So any "bonding" time has to now be offered equally to birth mothers,
fathers and adoptive parents - or even those caring for other family
members.
Also some state laws, such as in California and New Jersey, now mandate
paid family leave. More states are adopting similar policies.
In 2015, companies started to announce new offerings, too, says Brian
Gifford, director of research and measurement at the Integrated Benefits
Institute, a nonprofit research group.
Although just 3 percent of the tech workforce has a child under the age
of 1, companies want push the envelope because they are in such
competition to get and keep employees, according to the organization's
research. "The numbers of who is going to take it doesn't matter so
much. They want to be supportive of their workers," Gifford says.

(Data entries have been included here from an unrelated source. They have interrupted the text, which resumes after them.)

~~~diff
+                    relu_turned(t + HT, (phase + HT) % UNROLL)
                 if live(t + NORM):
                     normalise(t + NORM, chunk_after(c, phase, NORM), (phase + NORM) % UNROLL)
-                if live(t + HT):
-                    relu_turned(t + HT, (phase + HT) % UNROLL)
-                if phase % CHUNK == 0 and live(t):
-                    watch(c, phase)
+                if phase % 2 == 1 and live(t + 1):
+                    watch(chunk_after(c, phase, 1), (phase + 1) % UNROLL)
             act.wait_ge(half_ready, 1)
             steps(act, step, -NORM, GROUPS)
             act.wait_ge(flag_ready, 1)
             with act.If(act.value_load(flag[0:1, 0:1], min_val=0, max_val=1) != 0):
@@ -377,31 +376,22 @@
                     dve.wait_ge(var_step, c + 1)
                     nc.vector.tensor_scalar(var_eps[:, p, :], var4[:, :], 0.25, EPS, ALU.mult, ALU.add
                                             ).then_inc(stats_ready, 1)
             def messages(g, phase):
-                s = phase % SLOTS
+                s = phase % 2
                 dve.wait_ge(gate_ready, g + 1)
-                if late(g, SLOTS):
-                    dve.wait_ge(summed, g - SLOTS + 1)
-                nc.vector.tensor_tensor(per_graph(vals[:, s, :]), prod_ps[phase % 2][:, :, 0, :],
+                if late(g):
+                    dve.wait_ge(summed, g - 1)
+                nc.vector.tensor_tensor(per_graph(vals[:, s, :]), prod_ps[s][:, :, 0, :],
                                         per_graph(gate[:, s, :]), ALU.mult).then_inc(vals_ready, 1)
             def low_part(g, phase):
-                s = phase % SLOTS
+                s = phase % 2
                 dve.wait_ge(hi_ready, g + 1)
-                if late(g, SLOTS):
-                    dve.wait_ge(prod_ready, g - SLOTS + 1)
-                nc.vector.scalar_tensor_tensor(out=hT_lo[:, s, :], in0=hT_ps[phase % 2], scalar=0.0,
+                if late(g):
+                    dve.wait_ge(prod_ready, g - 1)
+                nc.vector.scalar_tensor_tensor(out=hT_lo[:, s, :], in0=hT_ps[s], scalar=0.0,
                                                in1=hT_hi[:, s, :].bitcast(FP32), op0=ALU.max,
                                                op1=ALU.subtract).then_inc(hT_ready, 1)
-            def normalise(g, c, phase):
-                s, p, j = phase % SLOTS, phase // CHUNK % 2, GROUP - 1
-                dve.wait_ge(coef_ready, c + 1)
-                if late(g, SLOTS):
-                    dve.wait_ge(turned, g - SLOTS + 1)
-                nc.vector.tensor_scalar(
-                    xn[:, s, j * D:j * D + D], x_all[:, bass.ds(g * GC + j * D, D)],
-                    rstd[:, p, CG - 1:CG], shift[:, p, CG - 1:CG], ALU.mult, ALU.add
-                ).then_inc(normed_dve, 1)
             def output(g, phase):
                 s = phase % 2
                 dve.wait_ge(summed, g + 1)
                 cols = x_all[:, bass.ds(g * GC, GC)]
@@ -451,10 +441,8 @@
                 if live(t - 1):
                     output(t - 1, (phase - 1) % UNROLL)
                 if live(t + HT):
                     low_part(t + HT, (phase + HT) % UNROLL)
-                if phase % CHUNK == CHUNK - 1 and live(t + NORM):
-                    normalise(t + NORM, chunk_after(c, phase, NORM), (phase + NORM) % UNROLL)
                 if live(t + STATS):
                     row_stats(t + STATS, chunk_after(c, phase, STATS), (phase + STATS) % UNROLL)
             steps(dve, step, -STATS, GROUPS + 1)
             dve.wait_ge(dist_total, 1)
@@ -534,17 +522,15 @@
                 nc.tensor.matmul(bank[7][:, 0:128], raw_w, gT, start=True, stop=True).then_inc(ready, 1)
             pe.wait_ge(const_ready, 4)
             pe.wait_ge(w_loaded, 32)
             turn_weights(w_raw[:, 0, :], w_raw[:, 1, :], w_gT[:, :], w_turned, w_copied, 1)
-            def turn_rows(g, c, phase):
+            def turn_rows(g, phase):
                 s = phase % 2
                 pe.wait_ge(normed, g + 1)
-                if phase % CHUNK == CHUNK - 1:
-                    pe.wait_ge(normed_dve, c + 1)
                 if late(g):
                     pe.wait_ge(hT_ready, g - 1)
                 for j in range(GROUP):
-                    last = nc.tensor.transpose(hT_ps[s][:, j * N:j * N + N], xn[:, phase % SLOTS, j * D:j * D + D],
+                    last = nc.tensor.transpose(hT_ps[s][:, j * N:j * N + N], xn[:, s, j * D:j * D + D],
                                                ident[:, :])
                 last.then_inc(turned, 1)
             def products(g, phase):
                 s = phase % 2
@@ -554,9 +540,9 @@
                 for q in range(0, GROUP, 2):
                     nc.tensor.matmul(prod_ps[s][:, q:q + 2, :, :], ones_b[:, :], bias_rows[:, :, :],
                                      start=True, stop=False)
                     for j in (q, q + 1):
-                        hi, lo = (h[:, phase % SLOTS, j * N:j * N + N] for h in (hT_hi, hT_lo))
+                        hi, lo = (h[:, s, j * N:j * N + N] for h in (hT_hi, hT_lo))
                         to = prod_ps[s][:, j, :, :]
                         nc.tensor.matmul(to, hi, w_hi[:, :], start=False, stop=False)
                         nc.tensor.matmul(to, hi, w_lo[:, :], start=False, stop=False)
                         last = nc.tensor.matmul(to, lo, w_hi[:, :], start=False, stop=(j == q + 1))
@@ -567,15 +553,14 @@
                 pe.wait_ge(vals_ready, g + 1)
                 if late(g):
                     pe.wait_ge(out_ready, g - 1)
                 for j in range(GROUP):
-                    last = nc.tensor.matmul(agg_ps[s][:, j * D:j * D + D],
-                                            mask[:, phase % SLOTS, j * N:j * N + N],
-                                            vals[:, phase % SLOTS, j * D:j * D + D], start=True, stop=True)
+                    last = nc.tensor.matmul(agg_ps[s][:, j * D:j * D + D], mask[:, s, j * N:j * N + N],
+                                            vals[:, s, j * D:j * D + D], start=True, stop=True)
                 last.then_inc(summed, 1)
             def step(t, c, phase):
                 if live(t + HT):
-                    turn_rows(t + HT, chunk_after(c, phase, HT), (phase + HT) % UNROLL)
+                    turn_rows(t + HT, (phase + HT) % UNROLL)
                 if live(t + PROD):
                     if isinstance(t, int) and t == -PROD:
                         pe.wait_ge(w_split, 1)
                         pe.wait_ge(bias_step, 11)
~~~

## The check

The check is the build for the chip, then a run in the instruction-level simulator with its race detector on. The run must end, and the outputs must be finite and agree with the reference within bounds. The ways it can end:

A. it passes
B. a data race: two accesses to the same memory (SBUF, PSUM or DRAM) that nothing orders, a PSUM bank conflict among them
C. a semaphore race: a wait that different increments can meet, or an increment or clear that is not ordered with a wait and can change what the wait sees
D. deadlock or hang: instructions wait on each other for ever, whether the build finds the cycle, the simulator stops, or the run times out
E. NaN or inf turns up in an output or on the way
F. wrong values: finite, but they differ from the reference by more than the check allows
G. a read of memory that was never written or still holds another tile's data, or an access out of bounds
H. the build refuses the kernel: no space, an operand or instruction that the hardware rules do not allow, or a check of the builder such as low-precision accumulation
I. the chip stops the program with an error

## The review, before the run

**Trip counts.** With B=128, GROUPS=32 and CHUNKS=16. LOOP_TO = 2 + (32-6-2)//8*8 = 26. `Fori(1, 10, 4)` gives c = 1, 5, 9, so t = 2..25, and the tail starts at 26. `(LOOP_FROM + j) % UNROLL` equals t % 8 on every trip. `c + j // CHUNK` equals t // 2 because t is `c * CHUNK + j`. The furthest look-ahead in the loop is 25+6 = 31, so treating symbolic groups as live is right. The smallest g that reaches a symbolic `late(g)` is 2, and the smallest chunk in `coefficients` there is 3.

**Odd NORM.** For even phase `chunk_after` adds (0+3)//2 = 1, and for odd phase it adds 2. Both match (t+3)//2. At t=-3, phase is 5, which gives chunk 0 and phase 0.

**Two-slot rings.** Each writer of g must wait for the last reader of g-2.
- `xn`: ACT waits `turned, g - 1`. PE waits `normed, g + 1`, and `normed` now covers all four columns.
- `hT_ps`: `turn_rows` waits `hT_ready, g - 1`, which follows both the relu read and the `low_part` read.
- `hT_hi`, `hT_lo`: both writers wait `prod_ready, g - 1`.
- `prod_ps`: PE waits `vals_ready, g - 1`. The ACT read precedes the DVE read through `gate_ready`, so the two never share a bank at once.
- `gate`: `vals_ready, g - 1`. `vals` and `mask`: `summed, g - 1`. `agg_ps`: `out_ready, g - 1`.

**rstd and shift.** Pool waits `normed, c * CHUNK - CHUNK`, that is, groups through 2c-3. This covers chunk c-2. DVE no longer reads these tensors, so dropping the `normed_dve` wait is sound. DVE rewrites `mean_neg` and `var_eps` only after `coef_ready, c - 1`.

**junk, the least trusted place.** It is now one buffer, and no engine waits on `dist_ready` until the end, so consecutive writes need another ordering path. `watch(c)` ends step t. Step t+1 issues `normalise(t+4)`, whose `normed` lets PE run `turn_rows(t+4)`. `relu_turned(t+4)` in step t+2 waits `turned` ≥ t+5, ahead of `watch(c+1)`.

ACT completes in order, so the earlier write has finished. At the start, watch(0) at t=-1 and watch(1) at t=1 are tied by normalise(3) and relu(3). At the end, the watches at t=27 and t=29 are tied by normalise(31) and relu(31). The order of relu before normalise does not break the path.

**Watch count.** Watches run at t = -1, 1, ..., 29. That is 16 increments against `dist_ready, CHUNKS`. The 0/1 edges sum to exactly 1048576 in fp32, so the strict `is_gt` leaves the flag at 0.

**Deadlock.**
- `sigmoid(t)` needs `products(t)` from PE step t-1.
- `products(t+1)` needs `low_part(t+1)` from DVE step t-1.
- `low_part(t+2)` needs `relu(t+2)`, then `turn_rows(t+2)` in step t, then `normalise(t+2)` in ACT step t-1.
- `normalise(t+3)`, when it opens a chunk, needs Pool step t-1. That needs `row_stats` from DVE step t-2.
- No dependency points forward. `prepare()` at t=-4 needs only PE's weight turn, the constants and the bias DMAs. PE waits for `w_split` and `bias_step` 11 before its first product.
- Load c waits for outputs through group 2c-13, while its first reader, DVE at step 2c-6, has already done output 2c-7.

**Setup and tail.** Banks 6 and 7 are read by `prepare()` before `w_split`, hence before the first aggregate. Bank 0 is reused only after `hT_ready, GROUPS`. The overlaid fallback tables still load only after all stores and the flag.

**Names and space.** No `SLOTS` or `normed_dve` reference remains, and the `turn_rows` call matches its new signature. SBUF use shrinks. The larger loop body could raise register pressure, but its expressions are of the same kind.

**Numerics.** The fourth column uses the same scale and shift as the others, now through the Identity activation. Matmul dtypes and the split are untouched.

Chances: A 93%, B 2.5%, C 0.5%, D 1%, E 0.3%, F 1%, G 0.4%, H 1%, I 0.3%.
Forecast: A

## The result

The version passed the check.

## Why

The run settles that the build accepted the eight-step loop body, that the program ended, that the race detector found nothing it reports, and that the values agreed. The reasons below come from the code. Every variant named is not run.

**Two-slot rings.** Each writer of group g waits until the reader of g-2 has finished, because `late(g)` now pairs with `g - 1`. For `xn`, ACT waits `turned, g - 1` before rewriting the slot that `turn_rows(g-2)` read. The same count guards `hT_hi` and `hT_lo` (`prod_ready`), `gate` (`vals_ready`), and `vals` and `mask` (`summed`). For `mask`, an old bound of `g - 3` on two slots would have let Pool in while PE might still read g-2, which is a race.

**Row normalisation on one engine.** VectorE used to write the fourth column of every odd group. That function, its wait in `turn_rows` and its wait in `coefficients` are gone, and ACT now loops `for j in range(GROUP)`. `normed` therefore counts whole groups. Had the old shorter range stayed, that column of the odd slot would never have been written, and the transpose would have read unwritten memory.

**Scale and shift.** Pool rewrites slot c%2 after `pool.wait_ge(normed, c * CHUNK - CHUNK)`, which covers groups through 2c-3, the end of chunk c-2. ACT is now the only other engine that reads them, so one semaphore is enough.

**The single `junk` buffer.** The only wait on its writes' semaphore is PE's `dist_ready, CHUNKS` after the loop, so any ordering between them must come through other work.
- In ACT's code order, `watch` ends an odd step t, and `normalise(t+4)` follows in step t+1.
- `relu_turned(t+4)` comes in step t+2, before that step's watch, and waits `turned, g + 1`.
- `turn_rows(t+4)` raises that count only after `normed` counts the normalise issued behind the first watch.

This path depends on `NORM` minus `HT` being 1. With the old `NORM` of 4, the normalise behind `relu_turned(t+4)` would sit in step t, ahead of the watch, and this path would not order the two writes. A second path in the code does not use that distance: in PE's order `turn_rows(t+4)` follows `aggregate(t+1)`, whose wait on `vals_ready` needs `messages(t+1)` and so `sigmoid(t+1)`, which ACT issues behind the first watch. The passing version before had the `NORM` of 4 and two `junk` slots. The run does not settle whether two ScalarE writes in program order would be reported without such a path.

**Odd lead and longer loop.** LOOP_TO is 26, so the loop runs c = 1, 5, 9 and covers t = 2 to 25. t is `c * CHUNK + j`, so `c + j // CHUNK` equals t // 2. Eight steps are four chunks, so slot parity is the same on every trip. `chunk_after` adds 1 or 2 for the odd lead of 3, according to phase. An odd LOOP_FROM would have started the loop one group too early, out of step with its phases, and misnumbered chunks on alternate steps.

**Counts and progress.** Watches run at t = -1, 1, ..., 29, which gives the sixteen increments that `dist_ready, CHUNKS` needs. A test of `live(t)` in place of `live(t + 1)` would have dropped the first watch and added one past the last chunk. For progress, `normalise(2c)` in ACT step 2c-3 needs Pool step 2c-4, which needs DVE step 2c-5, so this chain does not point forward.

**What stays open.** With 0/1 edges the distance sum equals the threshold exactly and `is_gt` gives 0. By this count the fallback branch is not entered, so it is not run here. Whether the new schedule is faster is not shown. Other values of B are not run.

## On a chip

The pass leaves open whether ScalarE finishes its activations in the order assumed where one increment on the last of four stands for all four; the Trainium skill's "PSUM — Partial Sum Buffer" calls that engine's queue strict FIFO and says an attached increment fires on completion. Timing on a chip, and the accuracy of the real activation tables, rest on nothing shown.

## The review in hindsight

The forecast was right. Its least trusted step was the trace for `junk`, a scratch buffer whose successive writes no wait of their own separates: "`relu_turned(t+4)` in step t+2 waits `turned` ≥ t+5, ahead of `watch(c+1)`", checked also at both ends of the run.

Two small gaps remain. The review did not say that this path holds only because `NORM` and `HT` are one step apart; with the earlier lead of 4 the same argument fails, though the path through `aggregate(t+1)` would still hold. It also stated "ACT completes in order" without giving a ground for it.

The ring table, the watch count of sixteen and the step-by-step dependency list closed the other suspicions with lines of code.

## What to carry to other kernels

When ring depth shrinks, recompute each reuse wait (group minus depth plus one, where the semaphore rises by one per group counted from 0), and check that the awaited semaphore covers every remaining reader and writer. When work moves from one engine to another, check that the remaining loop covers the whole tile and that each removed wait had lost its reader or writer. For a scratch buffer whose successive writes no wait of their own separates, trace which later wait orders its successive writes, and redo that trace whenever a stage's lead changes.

In other sectors, there is still work to do on parental leave policies,
particularly for men. Human resources at one power company wanted to put
a gender-neutral parental leave policy in place, but the pitch to the
CEO did not go so well, says Rich Fuerstenberg, a senior partner at the
benefits consultant Mercer.
"I'm not paying for a dude to have a baby" was the feedback,
Fuerstenberg notes.
Overall, the U.S. lags in paternity leave policies among leading
economies around the world. According to Mercer's 2015 survey on Absence
and Disability Management, only 25 percent of companies surveyed offered
paid leave after the birth of a child, with companies like Google,
Microsoft and Netflix leading the way with their generous benefits
highly publicized.
But plan designs vary widely.
One company Fuerstenberg knows provides 16 weeks of leave, but it has to
be consecutive - if you come back early, your eligibility ends.
Another offers 12 weeks, but you can come and go three separate times.
Still others allow new parents to take a leave within the first year,
but it does not have to be immediately, so two working parents could
stagger their respective leave dates.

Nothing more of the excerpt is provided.